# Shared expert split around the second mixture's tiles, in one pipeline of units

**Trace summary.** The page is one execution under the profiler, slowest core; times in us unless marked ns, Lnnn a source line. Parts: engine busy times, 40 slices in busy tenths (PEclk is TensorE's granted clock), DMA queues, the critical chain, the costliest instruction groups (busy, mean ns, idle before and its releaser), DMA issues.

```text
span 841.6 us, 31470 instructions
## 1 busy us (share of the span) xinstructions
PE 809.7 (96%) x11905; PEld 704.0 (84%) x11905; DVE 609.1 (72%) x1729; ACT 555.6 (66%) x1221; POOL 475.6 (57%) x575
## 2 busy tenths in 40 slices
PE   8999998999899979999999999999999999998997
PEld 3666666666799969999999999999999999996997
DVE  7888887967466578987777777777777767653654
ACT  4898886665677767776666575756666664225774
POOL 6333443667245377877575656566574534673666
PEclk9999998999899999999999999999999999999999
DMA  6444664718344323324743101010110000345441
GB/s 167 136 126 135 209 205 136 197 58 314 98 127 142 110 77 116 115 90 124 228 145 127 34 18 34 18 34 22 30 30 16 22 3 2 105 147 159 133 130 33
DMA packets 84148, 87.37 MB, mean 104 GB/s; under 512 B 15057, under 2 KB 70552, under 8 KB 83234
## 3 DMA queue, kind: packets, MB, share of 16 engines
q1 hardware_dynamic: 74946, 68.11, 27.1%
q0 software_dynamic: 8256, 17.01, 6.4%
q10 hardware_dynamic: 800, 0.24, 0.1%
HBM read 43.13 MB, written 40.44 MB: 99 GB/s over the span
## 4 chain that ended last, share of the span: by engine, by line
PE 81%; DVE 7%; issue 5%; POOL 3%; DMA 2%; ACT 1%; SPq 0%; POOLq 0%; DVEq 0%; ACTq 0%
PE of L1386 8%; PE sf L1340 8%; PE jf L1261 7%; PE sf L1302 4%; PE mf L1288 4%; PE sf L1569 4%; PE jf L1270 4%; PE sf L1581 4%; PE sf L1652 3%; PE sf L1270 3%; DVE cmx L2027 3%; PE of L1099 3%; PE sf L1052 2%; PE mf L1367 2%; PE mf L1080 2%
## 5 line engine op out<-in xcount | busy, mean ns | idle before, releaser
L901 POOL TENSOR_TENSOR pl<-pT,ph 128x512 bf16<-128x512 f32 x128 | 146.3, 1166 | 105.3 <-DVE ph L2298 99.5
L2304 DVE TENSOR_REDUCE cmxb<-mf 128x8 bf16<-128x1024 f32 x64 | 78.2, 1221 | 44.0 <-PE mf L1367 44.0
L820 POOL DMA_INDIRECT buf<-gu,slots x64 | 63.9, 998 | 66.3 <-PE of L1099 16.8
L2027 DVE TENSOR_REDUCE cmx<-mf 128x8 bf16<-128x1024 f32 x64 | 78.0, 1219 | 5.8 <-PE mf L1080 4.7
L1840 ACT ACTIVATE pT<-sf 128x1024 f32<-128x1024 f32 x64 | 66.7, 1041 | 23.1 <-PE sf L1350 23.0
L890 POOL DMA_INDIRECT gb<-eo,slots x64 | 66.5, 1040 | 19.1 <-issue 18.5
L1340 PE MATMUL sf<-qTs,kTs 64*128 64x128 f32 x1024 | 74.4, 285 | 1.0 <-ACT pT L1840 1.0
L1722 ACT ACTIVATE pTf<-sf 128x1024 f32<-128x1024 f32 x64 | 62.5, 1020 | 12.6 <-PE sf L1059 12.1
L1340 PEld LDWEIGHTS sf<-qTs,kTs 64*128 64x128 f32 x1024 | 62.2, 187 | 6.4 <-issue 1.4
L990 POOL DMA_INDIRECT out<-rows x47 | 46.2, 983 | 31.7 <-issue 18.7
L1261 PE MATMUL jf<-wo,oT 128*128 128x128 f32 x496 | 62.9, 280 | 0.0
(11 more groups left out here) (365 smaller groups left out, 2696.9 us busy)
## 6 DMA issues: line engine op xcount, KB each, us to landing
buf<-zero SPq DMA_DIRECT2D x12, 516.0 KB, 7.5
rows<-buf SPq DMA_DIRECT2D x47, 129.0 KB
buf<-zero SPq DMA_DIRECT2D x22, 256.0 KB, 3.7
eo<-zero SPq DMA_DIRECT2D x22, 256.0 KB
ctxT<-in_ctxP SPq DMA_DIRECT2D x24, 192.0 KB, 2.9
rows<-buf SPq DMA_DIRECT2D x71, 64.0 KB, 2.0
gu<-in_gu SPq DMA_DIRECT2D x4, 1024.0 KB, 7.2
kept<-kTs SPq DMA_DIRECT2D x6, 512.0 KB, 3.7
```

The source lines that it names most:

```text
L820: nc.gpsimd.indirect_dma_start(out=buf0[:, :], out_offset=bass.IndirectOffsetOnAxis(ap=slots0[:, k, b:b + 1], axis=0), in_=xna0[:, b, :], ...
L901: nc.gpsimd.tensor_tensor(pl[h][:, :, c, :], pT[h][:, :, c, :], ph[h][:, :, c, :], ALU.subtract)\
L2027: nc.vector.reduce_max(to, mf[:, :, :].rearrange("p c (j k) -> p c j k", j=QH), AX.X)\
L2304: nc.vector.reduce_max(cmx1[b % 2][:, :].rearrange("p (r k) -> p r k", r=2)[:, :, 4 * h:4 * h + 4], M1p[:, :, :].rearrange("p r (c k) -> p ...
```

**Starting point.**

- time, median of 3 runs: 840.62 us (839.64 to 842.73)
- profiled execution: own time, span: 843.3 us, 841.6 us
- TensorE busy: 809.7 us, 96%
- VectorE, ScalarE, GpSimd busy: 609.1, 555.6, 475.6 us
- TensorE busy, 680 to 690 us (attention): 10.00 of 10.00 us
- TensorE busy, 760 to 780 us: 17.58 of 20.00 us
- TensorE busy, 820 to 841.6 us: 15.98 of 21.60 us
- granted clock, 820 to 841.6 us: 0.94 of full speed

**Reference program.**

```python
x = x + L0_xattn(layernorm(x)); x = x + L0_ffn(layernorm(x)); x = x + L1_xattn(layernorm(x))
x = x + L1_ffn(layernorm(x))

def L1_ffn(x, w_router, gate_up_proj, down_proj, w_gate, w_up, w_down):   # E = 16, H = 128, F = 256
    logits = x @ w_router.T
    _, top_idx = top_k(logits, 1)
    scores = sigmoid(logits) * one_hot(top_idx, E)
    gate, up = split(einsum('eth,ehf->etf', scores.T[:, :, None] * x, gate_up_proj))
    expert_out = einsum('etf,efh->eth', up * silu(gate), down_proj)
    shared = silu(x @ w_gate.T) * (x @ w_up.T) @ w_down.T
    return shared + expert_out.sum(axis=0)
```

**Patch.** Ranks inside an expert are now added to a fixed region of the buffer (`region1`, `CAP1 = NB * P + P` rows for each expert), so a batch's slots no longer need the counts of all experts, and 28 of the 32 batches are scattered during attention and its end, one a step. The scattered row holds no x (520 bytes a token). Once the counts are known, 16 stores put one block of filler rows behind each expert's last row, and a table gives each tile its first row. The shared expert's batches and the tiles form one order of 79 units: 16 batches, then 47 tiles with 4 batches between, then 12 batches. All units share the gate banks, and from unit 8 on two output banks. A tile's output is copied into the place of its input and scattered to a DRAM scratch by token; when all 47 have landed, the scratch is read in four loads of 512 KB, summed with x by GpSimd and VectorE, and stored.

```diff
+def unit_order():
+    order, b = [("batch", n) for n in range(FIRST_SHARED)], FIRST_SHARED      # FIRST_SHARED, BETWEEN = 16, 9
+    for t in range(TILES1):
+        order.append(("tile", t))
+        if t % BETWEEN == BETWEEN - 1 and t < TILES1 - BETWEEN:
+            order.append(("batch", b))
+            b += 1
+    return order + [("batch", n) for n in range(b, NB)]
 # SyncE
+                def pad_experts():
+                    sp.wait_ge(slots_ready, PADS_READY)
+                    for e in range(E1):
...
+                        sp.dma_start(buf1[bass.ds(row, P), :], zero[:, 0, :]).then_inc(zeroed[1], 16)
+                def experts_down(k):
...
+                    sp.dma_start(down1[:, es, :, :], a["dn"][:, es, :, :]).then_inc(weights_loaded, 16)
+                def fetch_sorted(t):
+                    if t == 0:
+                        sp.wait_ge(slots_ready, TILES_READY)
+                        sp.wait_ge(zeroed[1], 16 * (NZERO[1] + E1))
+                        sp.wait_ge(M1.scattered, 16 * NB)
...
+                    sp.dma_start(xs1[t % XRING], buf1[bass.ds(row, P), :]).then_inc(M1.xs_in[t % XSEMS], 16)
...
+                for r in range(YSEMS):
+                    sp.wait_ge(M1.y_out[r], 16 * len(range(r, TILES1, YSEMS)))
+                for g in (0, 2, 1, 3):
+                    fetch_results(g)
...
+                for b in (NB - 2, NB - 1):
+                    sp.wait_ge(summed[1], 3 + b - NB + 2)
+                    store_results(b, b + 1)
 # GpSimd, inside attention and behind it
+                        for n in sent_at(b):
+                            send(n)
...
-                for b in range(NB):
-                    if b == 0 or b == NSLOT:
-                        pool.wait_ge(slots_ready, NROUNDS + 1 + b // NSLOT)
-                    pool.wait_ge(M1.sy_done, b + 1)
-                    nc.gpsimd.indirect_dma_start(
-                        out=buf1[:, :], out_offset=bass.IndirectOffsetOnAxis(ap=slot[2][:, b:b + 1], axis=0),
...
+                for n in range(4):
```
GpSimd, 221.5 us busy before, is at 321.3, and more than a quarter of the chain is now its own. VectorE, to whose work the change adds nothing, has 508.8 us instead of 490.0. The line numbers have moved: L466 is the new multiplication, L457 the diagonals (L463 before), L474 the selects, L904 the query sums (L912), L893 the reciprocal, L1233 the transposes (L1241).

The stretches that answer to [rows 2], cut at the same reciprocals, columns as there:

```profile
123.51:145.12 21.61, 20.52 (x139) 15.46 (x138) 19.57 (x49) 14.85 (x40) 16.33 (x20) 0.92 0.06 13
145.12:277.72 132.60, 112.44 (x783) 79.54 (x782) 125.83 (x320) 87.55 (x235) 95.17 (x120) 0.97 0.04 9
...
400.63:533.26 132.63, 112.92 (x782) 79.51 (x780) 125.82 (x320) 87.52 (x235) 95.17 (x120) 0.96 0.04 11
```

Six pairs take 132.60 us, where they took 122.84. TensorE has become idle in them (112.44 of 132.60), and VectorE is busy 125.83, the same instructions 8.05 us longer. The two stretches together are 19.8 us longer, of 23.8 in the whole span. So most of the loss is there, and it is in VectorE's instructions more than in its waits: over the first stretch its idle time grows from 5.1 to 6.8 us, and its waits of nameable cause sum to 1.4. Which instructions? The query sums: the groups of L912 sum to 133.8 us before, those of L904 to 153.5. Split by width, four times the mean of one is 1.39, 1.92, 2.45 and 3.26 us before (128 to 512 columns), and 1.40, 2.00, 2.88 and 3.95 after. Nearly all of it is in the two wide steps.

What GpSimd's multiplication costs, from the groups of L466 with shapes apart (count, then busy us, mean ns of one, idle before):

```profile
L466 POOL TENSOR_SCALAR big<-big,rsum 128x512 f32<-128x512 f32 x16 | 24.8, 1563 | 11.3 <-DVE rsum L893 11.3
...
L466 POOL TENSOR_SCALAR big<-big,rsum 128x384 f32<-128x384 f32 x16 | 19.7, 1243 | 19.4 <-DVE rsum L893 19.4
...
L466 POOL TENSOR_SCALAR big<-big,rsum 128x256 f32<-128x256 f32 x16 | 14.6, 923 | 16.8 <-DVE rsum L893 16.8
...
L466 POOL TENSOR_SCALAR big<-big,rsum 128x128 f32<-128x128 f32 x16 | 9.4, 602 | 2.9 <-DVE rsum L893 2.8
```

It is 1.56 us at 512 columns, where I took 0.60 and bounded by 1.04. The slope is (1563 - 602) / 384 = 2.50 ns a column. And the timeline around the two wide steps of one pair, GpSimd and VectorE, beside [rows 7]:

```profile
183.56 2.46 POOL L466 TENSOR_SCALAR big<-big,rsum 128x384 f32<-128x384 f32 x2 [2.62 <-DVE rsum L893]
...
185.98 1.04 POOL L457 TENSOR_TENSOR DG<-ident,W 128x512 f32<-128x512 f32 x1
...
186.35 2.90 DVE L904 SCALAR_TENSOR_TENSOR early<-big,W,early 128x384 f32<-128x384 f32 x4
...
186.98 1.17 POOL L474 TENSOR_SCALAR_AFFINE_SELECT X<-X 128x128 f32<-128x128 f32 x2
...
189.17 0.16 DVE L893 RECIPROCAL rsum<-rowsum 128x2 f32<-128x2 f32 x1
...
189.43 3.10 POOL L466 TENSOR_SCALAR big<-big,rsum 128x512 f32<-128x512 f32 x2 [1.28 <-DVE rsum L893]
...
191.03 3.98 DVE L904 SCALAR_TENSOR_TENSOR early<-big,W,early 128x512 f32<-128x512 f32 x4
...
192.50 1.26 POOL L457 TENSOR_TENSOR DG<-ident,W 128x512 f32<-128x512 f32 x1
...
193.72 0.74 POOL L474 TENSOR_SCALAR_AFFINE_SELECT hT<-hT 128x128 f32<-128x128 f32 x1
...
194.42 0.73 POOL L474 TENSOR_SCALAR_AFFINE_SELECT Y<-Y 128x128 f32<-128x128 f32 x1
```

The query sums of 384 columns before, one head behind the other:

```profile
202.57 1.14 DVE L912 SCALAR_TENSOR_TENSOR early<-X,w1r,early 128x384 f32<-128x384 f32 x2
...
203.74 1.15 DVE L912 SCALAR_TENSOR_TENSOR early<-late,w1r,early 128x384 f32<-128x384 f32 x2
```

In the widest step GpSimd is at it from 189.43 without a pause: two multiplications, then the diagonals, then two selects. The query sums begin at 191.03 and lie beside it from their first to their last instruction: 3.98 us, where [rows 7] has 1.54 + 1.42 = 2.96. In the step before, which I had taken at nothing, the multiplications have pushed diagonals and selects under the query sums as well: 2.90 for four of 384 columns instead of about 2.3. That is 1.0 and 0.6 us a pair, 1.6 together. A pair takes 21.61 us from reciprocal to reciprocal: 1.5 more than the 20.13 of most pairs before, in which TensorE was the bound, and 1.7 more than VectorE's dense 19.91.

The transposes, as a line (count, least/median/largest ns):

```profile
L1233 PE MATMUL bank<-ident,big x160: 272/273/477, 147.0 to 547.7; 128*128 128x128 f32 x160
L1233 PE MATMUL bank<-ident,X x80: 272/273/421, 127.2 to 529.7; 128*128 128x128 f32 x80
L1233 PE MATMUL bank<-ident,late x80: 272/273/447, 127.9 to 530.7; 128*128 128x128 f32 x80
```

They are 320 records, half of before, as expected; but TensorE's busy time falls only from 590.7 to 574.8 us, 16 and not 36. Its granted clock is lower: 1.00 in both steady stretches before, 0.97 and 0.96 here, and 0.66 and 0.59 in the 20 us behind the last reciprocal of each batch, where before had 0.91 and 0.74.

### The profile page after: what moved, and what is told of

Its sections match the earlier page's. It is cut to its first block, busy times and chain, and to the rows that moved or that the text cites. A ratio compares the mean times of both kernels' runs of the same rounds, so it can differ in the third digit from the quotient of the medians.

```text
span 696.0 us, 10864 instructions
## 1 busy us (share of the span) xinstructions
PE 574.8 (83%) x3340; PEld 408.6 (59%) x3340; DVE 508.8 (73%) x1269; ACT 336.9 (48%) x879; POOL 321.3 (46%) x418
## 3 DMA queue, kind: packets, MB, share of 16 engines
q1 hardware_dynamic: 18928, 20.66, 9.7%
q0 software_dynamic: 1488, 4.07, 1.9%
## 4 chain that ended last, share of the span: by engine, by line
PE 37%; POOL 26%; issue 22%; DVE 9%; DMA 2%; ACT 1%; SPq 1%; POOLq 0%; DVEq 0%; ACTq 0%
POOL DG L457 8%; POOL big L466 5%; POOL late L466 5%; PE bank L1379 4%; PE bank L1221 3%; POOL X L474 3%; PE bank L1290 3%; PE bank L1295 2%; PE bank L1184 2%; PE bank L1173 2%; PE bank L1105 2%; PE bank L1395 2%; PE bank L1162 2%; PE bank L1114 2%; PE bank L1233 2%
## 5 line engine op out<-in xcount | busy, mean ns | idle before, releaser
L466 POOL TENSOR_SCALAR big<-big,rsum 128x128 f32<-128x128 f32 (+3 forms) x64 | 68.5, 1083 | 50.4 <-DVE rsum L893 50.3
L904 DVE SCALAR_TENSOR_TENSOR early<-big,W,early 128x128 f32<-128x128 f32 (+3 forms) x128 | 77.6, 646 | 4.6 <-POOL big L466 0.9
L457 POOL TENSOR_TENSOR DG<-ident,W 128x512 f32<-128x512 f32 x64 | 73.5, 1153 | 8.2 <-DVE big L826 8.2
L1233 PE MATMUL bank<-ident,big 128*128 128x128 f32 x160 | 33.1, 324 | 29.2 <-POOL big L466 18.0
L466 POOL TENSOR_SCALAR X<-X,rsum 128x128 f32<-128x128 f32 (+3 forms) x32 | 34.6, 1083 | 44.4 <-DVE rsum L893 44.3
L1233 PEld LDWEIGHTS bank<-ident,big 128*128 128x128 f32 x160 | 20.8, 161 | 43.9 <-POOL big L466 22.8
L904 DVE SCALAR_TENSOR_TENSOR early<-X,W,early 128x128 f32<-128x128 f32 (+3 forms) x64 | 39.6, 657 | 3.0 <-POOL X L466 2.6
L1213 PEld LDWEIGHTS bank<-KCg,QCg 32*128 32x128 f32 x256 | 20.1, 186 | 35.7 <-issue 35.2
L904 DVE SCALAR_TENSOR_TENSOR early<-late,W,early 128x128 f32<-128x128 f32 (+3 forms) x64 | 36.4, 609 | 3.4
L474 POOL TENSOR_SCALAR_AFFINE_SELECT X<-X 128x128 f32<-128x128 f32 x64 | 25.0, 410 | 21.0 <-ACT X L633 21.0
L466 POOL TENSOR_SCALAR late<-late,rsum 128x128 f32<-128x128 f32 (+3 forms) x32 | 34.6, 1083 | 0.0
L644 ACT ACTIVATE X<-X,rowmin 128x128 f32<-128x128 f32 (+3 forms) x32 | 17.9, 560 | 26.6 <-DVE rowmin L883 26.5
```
┄┄┄┄┄┄┄┄┄┄┄┄┄┄┄┄┄┄┄┄
In the entries above, find each line with the word "there" and return it.

**Response to the task:**
The stretches that answer to [rows 2], cut at the same reciprocals, columns as there:
Six pairs take 132.60 us, where they took 122.84. TensorE has become idle in them (112.44 of 132.60), and VectorE is busy 125.83, the same instructions 8.05 us longer. The two stretches together are 19.8 us longer, of 23.8 in the whole span. So most of the loss is there, and it is in VectorE's instructions more than in its waits: over the first stretch its idle time grows from 5.1 to 6.8 us, and its waits of nameable cause sum to 1.4. Which instructions? The query sums: the groups of L912 sum to 133.8 us before, those of L904 to 153.5. Split by width, four times the mean of one is 1.39, 1.92, 2.45 and 3.26 us before (128 to 512 columns), and 1.40, 2.00, 2.88 and 3.95 after. Nearly all of it is in the two wide steps.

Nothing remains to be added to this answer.